To demonstrate the virtues of our dynamic Bayesian measurement model, we set it out to an out-of-sample test and applied it to the 2017 German general election.Footnote ¹¹ We use polling data from the major German polling companies.Footnote ¹² Figure 1 provides our final forecasts published as of 2 days before the election, along with the respective $\frac{5}{6}({\approx}83\%)$ credible intervals.Footnote ¹³ Accordingly, we predicted that the CDU/CSU would reach 36.2% [30.7%; 41.5%], the SPD 22.1% [19.8%; 24.2%], the Left Party 9.2% [7.2%; 11.4%], the Greens 7.8% [5.9%; 9.6%], the FDP 9.2% [7.2%; 11.4%], the AfD 9.8% [7.4%; 12.5%], and Others 5.7% [3.8%; 7.8%]. As Figure 1 shows, those final forecasts are reasonably close to the final results: Six out of seven $\frac{5}{6}$ -credible intervals include the final outcome and our final forecast has an RMSE of $1.88$ , which is a comparably small error in multiparty forecasting scenarios.Footnote ¹⁴

How did the forecast develop over the campaign? Figure 2 highlights a central feature of our model. Early in the campaign, the fundamentals-based model’s forecast (dashed horizontal line) still has a substantial impact on the election-day forecast, with the predictive distributions being centered around it. Closer to Election Day, the polls become more informative and can pull the forecast away from the fundamentals-based model. In instances where the final election result (horizontal line) deviates from the fundamentals-based model, this strongly improves the predictive performance (see, e.g., for SPD or AfD), in cases where they coincide, the forecast does not change much (see, e.g., Left Party). In other words, the dynamic component filters new information from the polls, which reflect short-term dynamics unaccounted for by the fundamentals-based component.

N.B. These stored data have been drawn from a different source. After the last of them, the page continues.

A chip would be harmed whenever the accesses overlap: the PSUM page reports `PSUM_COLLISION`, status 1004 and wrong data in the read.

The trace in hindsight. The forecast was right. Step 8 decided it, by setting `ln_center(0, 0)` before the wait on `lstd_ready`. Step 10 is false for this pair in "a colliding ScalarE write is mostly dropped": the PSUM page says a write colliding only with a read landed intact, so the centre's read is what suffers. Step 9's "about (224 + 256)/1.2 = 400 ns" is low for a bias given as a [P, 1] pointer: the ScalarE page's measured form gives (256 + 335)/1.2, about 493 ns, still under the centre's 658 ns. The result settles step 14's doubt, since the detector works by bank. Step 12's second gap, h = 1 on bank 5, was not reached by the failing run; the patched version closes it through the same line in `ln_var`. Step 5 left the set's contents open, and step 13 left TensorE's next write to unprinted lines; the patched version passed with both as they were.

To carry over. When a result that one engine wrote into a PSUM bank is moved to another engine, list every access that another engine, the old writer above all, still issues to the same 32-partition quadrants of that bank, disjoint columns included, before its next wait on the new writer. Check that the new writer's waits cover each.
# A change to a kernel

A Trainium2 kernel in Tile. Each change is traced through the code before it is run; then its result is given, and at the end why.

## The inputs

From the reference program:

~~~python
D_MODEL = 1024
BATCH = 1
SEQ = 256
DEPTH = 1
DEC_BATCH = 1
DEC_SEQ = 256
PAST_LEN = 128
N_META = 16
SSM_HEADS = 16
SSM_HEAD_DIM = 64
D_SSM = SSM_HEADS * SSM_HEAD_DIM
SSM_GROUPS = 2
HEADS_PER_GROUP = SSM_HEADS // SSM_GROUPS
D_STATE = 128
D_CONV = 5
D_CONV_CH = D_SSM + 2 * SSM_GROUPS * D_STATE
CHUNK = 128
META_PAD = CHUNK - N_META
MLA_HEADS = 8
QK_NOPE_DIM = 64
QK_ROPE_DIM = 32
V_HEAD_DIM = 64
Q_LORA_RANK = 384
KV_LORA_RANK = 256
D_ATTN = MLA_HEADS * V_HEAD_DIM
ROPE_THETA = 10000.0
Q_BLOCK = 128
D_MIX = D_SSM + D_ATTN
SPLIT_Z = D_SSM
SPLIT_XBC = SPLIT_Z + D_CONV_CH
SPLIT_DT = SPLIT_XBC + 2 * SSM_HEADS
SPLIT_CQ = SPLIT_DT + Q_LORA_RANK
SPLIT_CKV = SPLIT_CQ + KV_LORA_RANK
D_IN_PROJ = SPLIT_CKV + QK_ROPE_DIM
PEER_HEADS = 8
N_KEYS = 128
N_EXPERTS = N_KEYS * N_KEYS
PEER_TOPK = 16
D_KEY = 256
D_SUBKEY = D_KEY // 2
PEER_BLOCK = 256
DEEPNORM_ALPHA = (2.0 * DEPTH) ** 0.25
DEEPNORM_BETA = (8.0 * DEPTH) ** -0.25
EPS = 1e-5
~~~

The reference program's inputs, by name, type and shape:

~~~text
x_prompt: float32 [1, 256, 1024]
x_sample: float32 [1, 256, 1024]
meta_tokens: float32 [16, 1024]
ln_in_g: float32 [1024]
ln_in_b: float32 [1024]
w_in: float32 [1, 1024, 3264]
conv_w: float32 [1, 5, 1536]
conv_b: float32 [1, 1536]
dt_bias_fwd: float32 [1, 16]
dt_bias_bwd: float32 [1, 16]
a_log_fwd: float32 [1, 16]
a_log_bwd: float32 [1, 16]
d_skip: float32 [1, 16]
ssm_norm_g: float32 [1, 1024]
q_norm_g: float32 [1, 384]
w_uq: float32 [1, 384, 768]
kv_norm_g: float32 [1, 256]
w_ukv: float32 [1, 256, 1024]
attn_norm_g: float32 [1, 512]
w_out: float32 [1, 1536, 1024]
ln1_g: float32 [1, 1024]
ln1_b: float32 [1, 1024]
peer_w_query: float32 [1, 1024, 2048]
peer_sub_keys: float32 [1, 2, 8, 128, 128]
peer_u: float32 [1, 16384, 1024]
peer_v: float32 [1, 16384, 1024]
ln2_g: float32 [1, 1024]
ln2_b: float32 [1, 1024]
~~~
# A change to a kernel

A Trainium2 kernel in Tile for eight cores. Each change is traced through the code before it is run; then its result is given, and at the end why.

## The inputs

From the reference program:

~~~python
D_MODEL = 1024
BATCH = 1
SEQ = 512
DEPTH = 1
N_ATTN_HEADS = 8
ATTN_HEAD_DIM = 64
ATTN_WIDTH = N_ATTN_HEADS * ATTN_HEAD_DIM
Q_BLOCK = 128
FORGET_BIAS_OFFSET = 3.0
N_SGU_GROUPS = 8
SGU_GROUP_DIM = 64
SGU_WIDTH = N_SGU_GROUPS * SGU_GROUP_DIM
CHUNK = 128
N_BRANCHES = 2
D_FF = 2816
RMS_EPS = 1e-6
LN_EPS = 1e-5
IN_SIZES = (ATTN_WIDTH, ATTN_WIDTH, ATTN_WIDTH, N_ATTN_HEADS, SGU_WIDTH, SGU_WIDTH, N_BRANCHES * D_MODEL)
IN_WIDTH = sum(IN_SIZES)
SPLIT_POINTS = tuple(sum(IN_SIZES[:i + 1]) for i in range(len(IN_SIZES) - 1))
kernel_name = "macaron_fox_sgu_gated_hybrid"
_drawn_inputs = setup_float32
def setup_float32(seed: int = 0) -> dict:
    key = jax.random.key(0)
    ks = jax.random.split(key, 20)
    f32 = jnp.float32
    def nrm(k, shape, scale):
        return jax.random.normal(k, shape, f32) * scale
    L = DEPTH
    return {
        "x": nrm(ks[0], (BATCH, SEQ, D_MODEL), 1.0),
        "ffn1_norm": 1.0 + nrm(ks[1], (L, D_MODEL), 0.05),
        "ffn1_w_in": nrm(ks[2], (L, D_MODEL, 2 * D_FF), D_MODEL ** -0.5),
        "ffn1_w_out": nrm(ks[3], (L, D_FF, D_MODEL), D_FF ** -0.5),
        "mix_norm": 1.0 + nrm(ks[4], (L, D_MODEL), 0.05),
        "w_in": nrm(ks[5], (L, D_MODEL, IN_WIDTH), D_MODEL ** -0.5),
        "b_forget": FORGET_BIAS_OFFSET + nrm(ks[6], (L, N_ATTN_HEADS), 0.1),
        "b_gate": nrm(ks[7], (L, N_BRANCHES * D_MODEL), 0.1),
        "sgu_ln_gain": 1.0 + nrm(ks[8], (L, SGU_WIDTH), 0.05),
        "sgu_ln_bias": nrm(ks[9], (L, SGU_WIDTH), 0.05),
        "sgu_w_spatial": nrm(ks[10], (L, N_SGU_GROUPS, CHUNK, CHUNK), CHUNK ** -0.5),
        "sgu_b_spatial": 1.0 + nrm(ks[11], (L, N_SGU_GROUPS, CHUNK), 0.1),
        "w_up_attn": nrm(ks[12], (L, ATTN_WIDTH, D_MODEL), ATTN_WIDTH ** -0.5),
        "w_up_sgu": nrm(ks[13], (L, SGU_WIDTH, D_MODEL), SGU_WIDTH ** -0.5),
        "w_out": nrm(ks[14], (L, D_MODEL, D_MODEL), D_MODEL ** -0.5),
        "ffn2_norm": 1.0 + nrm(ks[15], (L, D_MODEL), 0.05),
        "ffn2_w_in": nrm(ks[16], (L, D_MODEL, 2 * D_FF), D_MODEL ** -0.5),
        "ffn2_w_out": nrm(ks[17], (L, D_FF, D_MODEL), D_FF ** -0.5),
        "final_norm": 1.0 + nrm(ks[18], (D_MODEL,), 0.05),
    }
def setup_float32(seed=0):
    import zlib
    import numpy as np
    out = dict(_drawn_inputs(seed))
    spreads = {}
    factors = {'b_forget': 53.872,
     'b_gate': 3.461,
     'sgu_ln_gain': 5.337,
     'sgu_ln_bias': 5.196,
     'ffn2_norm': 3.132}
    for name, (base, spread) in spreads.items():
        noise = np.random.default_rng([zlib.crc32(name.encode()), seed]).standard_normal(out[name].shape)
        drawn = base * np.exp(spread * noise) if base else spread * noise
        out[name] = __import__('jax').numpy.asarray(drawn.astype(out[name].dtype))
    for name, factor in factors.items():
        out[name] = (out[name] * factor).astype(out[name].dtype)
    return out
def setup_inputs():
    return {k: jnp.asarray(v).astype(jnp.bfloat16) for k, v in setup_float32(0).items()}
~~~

Our model is at least as good as the predictions from a pure fundamentals-based model, but closer to the election it gains in predictive accuracy. We show this in more detail with an application to previous elections in Online Appendix B.3.1. In comparison to monthly averages of the poll results (dark points in Figure 2), our model does better in cases where the fundamentals forecast draws our prediction away from the polls and toward the final result, which can happen particularly early in the campaign (see, e.g., for the CDU/CSU 116–36 days before the election). In the case of a strong decline in public support for the SPD, our model adopted more conservatively to the new level, which in this instance led to weaker predictions 116–36 days before the election. A more detailed comparison of the RMSE of the polls compared to our forecast is given in the Appendix B.3.2.

Figure 2. Development of the dynamic Bayesian forecasting model’s vote share predictions over time for the Federal election 2017, starting 148 days until the final prediction 2 days before the election. The light points show the mean prediction; dark gray bars depict the $\frac{5}{6}$ credible intervals and light gray bars the $95\%$ credible intervals. Each party’s observed vote share is indicated by the solid horizontal line. The mean forecast of the fundamentals Dirichlet regression model is marked by the dashed horizontal line. The dark points plot the monthly poll averages.

Another feature of the implemented Bayesian setup is that deriving other quantities of interest is straightforward. This is particularly useful in multiparty settings, where relative strengths of parties have important implications for government formation. Drawing on the MCMC simulations, we derived such quantities of interest and correctly predicted that (1) seven partiesFootnote ¹⁵ entered parliament (with a probability of $95\%$ ), (2) the AfD had by far the highest probability for becoming the third strongest parliamentary group ( $43\%$ )Footnote ¹⁶ , and (3), most importantly, that merely two of the plausible coalition options had a reasonable chance to gain a parliamentary majority: the Grand coalition (CDU/CSU–SPD) ( ${>}99\%$ ) as well as the “Jamaica coalition” of CDU/CSU, Greens, and FDP ( $96\%$ ).